Task prompt: Return, from the material below, each line in which "runs" occurs.

Data:
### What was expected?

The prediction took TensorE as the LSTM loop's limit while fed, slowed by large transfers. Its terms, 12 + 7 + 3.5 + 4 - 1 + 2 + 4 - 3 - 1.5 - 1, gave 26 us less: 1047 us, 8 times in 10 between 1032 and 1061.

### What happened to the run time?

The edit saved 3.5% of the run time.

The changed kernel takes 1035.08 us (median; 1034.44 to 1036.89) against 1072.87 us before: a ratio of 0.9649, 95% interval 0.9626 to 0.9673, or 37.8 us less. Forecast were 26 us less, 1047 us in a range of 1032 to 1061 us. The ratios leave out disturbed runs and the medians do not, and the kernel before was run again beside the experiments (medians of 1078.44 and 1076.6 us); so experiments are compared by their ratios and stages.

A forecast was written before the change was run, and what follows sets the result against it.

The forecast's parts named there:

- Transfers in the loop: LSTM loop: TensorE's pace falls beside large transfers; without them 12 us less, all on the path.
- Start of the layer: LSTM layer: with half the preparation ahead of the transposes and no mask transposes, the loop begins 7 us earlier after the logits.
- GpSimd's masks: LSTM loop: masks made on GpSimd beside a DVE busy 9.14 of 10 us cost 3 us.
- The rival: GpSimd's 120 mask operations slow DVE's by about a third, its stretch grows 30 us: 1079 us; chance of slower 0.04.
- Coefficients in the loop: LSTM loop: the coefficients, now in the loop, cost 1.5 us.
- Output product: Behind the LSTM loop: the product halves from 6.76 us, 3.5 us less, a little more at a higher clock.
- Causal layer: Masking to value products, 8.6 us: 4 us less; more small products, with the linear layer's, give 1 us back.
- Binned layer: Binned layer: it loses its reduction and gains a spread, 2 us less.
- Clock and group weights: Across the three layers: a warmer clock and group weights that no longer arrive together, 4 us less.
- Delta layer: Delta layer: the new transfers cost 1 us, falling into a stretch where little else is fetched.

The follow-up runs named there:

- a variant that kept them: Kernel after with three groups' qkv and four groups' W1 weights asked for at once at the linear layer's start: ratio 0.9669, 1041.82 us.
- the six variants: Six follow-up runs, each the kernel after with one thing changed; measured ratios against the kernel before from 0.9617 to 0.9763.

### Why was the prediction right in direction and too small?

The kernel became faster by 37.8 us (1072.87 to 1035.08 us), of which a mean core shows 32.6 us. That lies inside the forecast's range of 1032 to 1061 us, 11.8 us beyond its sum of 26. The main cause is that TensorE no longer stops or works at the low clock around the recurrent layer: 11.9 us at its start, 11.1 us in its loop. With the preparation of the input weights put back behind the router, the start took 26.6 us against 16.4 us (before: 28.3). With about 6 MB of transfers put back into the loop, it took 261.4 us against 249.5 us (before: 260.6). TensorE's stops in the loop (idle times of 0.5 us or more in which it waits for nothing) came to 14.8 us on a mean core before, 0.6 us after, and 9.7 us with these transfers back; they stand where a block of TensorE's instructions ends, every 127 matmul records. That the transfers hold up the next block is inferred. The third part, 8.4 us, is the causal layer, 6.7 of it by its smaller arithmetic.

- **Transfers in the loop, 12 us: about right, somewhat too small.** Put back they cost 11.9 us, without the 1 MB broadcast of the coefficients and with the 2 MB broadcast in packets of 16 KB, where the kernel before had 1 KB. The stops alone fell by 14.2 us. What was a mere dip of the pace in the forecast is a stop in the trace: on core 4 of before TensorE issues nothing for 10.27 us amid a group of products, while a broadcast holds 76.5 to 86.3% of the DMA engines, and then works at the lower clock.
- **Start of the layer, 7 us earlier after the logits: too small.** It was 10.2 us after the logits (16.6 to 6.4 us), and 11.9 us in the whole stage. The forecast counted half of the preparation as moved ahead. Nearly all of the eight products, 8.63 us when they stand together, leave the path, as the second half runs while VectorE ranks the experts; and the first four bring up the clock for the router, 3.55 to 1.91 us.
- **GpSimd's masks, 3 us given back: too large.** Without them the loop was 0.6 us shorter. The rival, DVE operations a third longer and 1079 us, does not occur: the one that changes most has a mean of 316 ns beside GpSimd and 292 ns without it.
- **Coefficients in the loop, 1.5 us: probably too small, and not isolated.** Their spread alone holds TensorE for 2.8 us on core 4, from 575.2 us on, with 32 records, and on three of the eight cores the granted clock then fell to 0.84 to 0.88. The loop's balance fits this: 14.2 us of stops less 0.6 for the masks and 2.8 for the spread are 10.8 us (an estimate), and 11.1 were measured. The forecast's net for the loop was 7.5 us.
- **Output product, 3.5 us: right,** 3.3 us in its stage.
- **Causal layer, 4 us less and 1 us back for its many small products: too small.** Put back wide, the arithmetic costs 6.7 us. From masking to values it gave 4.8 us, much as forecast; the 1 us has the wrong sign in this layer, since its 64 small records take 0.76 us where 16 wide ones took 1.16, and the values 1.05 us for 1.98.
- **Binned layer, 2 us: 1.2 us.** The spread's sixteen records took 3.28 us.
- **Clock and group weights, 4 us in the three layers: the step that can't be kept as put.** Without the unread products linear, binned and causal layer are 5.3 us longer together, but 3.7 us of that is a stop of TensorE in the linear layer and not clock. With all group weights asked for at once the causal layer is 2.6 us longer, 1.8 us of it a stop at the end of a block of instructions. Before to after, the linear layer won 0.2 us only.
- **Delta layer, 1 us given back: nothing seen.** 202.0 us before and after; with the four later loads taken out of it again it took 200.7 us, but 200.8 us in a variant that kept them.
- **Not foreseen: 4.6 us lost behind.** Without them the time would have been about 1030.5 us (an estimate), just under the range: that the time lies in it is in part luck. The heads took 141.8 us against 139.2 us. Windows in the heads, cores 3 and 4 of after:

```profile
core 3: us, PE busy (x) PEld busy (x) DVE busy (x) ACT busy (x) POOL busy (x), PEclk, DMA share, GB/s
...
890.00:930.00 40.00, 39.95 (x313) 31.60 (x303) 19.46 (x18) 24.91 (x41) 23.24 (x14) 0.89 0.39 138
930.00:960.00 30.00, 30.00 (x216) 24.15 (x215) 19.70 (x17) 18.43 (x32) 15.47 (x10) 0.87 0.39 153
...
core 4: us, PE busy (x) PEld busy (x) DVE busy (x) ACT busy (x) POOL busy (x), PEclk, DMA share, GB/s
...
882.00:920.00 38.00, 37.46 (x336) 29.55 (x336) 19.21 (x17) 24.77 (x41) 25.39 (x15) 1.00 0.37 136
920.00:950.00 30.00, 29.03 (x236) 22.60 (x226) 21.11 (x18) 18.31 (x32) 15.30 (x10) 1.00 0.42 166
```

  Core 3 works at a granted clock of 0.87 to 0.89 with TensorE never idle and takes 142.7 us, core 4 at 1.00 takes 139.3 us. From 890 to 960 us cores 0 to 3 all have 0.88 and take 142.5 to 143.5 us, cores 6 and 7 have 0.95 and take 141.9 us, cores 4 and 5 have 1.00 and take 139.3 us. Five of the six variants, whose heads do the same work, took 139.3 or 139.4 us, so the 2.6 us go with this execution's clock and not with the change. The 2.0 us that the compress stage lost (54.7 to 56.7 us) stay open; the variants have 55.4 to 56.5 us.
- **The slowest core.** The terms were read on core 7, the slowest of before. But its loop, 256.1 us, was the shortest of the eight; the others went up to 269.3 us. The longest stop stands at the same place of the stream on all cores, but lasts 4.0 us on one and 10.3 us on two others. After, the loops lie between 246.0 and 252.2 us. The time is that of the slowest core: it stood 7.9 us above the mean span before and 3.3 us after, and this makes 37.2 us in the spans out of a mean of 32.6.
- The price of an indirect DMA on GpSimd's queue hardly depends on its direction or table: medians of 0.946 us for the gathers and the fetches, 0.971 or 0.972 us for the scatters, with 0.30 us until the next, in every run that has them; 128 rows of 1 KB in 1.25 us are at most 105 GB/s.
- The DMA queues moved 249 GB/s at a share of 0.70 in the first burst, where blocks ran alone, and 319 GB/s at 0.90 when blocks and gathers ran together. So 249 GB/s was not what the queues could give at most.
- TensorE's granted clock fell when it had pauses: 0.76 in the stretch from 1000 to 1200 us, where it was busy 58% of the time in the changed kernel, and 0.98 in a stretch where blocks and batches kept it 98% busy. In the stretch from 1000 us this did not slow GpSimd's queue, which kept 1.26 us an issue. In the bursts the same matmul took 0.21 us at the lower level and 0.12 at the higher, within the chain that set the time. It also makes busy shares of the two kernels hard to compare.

Solution to the problem:
The changed kernel takes 1035.08 us (median; 1034.44 to 1036.89) against 1072.87 us before: a ratio of 0.9649, 95% interval 0.9626 to 0.9673, or 37.8 us less. Forecast were 26 us less, 1047 us in a range of 1032 to 1061 us. The ratios leave out disturbed runs and the medians do not, and the kernel before was run again beside the experiments (medians of 1078.44 and 1076.6 us); so experiments are compared by their ratios and stages.
The follow-up runs named there:
- the six variants: Six follow-up runs, each the kernel after with one thing changed; measured ratios against the kernel before from 0.9617 to 0.9763.
- **Start of the layer, 7 us earlier after the logits: too small.** It was 10.2 us after the logits (16.6 to 6.4 us), and 11.9 us in the whole stage. The forecast counted half of the preparation as moved ahead. Nearly all of the eight products, 8.63 us when they stand together, leave the path, as the second half runs while VectorE ranks the experts; and the first four bring up the clock for the router, 3.55 to 1.91 us.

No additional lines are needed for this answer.